- Stored records -
::::::::::

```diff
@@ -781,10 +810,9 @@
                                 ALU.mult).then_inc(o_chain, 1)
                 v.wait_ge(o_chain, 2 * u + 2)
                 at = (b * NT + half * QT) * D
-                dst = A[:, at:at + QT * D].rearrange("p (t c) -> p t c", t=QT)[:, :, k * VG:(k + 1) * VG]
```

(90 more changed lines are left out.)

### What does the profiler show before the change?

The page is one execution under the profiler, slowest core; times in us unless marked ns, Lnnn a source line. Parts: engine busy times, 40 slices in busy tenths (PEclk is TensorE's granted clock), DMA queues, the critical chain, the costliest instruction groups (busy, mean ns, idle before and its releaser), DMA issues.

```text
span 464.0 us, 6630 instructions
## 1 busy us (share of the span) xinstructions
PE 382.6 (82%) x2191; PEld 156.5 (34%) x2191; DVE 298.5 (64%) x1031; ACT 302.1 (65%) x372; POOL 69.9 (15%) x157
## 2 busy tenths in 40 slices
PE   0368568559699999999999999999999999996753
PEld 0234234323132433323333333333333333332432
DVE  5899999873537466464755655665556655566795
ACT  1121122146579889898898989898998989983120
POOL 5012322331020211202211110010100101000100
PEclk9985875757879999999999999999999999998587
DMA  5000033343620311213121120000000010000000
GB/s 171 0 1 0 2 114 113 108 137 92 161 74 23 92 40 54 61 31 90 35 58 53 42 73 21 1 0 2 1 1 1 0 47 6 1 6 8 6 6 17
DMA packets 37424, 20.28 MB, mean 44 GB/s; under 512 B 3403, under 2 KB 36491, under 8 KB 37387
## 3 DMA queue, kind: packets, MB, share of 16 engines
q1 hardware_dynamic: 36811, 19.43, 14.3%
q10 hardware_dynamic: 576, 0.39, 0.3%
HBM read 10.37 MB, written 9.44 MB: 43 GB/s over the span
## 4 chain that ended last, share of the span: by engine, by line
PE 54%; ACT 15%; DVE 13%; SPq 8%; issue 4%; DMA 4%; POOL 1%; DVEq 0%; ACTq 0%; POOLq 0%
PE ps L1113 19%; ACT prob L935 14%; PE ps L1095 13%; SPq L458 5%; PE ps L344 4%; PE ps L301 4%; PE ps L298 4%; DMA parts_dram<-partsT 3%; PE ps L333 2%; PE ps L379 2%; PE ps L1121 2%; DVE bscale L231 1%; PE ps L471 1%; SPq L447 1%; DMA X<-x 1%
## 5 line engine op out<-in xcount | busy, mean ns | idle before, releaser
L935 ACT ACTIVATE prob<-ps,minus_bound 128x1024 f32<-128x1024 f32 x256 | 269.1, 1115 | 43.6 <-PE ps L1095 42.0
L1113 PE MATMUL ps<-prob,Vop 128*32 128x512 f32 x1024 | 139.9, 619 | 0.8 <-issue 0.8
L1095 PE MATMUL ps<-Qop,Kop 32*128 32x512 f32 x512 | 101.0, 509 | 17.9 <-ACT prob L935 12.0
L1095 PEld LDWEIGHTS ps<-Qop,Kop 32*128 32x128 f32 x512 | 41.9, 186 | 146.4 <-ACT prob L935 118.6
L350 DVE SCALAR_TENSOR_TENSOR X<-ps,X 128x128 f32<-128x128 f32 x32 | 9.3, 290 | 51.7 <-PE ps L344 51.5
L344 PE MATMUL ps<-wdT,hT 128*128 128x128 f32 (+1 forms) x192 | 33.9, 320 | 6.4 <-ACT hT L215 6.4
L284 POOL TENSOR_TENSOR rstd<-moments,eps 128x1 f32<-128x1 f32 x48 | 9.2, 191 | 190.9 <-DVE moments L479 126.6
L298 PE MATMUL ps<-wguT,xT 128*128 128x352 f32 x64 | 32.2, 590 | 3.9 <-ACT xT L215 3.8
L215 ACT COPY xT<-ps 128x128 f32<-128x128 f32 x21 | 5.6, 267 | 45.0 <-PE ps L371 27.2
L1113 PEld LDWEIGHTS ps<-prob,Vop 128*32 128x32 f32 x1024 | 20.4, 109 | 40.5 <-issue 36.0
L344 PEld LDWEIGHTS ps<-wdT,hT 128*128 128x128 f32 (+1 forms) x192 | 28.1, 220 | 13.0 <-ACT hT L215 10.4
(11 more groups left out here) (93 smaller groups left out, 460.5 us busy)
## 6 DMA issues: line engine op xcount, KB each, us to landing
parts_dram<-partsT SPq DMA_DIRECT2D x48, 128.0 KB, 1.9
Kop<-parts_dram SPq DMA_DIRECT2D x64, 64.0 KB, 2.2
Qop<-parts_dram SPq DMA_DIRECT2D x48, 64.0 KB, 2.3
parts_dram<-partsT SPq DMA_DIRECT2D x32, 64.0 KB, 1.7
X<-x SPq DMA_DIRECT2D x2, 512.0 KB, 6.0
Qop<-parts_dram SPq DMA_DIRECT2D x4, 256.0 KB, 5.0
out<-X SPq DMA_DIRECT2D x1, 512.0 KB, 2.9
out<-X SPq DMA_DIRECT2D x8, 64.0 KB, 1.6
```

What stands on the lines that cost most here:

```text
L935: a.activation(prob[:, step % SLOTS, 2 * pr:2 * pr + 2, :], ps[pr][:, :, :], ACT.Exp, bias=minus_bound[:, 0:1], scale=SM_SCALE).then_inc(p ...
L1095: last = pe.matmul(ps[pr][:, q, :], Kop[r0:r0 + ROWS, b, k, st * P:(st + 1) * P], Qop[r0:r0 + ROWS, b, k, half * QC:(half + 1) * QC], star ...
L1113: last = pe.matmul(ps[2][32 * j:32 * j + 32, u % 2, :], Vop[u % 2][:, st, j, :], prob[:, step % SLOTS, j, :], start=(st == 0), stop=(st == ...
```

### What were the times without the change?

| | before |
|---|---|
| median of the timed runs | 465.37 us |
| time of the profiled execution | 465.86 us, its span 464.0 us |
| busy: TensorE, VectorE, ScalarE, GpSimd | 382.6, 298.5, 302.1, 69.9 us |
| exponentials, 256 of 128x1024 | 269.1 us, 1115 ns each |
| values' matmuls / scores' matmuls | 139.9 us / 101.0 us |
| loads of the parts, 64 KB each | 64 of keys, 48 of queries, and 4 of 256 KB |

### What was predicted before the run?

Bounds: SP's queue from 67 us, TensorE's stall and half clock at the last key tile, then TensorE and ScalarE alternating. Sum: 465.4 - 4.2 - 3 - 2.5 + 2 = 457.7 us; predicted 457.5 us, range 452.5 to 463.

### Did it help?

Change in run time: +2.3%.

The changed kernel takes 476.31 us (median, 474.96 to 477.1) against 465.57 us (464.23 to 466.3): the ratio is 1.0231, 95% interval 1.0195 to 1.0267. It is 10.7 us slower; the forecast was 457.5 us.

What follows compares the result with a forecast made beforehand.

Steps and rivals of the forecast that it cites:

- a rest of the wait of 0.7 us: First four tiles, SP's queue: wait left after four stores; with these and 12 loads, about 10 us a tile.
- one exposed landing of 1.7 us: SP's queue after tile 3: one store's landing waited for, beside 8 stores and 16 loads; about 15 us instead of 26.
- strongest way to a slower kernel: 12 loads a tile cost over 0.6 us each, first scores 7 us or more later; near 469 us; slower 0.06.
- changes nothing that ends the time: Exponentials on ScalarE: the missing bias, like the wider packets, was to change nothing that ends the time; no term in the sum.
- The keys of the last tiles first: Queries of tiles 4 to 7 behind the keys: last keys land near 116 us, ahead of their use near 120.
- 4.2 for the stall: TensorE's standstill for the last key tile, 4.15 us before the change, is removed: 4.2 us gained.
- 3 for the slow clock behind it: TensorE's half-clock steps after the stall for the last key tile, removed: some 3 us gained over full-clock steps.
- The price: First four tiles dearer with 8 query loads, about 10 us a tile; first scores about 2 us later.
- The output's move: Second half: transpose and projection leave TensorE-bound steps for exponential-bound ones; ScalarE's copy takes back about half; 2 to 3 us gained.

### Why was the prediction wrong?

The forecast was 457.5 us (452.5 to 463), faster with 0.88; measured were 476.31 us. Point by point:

::::::::::

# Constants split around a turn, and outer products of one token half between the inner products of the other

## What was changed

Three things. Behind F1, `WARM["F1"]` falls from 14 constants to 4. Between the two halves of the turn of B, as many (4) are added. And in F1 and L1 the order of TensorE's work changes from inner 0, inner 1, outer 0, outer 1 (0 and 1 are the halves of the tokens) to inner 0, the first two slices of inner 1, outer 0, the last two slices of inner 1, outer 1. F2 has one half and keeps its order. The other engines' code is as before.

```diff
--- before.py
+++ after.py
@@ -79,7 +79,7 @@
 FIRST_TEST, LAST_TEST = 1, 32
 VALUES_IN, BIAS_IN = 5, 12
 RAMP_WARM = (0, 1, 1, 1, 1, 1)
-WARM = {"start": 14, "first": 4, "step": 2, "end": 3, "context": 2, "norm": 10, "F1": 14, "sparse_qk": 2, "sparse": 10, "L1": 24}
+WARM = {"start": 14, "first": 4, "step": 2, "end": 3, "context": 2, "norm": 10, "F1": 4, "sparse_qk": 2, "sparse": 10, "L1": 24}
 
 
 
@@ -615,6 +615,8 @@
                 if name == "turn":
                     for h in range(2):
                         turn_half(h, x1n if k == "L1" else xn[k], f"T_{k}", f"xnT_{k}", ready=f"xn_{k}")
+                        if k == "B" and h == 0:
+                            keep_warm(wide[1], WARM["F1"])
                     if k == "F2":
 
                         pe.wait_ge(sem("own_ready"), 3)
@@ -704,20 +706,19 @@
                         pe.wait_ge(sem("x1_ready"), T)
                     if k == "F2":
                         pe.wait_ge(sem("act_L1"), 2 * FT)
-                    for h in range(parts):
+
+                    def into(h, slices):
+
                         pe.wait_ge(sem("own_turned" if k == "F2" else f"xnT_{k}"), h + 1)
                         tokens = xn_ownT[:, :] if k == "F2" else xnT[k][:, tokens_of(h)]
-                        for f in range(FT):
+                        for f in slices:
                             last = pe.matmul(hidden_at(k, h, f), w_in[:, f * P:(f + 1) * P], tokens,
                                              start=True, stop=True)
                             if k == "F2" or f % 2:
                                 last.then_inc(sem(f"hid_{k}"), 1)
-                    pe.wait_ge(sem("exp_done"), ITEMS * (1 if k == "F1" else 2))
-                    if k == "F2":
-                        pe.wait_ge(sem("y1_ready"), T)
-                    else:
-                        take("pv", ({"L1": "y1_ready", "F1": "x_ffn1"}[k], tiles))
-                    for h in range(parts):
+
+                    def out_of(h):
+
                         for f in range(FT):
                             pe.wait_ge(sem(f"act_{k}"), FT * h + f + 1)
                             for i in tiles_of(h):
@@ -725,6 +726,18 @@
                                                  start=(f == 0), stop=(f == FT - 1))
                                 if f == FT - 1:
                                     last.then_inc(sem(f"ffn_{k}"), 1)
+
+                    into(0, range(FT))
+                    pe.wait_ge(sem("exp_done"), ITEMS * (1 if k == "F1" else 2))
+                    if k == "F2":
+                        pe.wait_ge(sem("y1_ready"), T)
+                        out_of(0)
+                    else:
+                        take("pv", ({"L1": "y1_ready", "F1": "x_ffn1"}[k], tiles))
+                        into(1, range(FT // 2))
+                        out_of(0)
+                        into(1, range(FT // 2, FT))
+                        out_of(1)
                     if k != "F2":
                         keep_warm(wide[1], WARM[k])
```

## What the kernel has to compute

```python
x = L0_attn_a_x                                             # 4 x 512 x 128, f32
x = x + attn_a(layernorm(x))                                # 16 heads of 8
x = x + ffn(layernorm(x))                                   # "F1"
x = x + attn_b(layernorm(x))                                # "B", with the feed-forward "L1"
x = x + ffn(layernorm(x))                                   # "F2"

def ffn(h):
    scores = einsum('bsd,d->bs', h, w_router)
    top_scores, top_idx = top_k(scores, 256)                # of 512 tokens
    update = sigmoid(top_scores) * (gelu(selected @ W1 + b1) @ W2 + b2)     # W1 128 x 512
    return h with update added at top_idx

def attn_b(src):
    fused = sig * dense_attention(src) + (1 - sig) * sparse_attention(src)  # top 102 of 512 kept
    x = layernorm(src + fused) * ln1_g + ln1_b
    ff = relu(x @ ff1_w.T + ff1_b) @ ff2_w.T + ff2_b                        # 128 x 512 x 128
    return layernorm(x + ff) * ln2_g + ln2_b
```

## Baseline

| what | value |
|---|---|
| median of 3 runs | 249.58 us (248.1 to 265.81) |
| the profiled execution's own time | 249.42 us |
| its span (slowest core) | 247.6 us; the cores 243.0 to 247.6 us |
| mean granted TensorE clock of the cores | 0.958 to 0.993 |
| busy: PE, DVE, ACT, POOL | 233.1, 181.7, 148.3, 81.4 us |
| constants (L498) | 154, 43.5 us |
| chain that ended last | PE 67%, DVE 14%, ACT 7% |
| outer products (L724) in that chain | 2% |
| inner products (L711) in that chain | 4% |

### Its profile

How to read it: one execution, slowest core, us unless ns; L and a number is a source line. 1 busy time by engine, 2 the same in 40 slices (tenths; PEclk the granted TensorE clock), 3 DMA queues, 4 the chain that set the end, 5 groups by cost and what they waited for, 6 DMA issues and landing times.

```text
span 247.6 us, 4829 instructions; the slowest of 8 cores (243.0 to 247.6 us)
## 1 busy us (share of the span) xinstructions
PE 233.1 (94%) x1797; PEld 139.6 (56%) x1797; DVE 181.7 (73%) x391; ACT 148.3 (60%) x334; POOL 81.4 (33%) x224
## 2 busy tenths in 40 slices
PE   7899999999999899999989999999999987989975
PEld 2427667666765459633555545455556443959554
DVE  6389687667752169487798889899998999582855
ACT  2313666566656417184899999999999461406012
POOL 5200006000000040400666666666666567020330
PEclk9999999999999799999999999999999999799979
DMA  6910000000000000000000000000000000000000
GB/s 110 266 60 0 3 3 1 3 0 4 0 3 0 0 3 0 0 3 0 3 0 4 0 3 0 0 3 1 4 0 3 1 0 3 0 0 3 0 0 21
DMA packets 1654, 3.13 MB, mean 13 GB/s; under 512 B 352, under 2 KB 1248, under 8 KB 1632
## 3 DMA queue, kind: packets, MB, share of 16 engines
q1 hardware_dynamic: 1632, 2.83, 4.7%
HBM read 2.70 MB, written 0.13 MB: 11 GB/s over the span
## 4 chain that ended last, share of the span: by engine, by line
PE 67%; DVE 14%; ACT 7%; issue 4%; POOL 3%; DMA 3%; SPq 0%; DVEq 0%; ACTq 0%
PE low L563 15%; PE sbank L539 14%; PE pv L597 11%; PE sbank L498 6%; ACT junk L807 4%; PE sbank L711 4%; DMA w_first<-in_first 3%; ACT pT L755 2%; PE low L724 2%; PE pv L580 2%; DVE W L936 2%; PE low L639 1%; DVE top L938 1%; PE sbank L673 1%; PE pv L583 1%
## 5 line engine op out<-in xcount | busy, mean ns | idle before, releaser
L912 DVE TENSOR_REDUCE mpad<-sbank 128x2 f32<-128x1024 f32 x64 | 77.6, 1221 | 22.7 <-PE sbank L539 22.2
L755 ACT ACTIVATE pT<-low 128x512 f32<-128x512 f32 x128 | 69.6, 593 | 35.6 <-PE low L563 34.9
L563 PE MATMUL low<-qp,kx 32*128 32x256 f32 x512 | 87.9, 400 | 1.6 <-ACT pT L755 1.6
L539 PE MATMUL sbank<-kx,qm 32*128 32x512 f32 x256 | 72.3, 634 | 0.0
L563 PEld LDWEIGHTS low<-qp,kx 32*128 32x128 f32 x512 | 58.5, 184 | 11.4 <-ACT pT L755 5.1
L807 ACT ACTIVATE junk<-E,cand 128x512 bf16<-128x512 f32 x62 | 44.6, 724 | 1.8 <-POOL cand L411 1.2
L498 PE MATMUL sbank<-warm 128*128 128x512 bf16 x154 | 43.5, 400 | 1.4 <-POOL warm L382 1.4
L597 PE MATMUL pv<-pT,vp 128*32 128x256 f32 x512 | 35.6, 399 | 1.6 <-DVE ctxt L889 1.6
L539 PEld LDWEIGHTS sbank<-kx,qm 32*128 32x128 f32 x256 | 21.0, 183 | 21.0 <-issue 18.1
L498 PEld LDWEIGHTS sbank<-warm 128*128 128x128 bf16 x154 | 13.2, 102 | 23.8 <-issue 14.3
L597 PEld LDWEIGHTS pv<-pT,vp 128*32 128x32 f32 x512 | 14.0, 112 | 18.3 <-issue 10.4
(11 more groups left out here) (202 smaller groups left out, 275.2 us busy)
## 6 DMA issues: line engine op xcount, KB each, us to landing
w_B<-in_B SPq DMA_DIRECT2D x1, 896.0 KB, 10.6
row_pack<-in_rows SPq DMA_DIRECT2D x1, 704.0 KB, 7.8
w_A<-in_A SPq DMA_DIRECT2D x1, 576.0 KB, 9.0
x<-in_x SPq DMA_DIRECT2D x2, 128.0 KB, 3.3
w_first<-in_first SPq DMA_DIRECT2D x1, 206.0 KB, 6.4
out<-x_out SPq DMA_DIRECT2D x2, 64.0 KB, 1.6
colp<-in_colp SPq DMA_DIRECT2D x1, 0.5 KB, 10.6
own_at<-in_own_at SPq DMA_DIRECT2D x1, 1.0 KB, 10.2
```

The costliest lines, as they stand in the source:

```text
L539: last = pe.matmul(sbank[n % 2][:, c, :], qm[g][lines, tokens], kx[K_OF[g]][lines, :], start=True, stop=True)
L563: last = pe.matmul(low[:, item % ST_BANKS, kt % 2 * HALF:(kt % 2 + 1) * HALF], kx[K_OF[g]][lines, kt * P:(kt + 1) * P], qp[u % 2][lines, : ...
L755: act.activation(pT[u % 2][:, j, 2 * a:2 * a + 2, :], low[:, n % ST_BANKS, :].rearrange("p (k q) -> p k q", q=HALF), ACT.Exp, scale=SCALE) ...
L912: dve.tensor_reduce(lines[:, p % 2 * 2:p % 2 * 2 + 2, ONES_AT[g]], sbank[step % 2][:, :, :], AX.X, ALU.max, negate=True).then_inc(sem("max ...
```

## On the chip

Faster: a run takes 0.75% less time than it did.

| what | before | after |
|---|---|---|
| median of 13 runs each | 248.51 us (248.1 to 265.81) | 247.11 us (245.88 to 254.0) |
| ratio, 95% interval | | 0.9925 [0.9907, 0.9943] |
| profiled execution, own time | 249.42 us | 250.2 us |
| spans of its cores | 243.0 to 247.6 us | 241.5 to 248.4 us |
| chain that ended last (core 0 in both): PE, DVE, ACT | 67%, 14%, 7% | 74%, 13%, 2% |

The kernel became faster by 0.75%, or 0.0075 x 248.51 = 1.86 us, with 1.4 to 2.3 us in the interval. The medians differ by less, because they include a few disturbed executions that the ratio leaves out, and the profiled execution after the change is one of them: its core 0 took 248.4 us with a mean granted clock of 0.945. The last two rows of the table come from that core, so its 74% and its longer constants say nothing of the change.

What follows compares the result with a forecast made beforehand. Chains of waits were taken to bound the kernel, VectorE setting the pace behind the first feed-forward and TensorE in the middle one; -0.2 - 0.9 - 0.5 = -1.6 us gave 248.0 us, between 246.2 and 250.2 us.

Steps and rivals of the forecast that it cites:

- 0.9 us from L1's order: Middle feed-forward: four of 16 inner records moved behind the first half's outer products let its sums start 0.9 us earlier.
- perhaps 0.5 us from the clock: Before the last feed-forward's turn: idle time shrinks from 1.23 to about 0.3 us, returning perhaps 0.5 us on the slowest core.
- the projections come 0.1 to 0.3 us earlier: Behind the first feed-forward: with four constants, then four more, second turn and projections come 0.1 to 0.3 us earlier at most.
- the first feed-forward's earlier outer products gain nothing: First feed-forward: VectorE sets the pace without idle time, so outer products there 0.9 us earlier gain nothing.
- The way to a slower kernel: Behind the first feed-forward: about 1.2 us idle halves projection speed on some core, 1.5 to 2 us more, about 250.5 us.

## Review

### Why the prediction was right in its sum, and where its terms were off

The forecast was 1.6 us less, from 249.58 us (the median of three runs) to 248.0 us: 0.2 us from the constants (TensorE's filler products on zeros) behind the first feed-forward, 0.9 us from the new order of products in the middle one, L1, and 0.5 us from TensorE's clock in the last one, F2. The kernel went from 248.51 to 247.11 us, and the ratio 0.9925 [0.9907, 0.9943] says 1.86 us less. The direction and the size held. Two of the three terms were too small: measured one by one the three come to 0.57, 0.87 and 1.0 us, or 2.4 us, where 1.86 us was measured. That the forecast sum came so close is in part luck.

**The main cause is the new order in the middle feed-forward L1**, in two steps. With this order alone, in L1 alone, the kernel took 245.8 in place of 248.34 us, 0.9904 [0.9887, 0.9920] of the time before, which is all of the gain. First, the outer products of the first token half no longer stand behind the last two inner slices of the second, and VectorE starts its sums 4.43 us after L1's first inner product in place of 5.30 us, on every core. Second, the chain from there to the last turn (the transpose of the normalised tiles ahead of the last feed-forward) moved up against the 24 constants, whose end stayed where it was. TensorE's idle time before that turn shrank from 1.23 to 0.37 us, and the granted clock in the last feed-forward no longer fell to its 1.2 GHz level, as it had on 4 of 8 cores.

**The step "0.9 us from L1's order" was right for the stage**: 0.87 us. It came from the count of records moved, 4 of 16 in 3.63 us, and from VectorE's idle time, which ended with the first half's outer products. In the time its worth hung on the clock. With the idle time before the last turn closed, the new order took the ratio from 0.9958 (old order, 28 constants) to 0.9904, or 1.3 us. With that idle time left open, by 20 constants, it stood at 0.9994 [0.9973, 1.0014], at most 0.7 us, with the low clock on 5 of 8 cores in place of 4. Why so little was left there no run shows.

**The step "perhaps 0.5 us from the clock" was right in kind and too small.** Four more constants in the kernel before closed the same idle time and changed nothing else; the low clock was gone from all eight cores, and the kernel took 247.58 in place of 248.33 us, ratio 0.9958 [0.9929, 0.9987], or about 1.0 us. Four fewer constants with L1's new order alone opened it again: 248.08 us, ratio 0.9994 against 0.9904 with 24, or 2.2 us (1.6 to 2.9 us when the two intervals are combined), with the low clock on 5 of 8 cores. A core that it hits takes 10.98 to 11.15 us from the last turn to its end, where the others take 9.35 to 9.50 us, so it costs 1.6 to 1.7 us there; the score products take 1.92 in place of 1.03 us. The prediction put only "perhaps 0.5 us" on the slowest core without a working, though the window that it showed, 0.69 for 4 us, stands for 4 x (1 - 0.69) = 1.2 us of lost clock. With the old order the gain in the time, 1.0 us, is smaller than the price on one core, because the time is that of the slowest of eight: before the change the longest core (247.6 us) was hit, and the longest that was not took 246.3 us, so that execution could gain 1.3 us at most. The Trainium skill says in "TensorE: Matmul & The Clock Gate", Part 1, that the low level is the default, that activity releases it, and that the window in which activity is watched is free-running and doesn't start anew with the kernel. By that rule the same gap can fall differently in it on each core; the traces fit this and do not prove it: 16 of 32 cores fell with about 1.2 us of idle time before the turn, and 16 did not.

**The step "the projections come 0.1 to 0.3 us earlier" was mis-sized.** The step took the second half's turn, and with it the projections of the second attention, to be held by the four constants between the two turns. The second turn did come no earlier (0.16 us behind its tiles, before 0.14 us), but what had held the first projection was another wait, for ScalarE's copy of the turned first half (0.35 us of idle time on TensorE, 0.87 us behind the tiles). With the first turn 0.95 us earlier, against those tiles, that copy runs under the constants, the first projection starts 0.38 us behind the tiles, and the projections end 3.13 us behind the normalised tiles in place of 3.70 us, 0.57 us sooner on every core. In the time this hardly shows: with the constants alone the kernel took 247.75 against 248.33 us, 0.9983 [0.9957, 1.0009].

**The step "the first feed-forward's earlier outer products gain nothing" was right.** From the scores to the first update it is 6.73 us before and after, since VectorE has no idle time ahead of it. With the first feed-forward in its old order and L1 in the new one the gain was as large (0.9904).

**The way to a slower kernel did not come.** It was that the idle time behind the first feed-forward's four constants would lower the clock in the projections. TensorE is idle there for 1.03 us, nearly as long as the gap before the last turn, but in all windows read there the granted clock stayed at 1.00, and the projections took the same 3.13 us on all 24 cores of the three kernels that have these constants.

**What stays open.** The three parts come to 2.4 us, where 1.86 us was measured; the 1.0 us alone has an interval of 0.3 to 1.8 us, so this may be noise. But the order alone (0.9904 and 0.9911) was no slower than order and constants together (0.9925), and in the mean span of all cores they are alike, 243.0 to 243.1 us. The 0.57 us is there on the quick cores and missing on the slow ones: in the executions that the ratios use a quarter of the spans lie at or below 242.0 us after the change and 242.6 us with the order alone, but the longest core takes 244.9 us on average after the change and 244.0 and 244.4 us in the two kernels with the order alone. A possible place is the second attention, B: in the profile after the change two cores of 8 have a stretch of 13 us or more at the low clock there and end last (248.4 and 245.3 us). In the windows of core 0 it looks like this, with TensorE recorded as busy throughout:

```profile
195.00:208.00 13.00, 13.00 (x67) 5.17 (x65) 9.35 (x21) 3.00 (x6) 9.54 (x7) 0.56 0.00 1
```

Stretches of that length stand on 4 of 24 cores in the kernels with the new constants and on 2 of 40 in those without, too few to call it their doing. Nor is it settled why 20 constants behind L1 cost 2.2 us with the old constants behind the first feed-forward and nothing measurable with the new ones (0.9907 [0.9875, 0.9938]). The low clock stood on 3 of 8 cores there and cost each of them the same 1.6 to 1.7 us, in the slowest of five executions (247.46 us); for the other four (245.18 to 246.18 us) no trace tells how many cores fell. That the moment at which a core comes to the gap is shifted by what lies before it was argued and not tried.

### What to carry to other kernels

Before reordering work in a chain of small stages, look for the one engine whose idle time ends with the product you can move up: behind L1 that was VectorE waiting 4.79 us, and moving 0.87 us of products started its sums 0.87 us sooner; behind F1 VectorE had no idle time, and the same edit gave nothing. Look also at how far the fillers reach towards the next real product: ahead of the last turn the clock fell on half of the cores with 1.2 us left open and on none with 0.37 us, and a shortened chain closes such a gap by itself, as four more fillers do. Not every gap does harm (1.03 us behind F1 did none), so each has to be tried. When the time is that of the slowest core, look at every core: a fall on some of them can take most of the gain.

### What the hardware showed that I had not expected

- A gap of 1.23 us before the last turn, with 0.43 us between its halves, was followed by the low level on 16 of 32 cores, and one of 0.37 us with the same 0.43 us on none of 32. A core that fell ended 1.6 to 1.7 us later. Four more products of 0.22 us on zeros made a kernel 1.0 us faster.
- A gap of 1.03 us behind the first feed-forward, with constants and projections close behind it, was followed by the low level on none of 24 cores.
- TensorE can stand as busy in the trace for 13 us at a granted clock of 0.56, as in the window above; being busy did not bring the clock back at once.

::::::::::

- What to do -
Among the entries above, find every line holding "added" and copy it.

- Finished task -
Three things. Behind F1, `WARM["F1"]` falls from 14 constants to 4. Between the two halves of the turn of B, as many (4) are added. And in F1 and L1 the order of TensorE's work changes from inner 0, inner 1, outer 0, outer 1 (0 and 1 are the halves of the tokens) to inner 0, the first two slices of inner 1, outer 0, the last two slices of inner 1, outer 1. F2 has one half and keeps its order. The other engines' code is as before.
    return h with update added at top_idx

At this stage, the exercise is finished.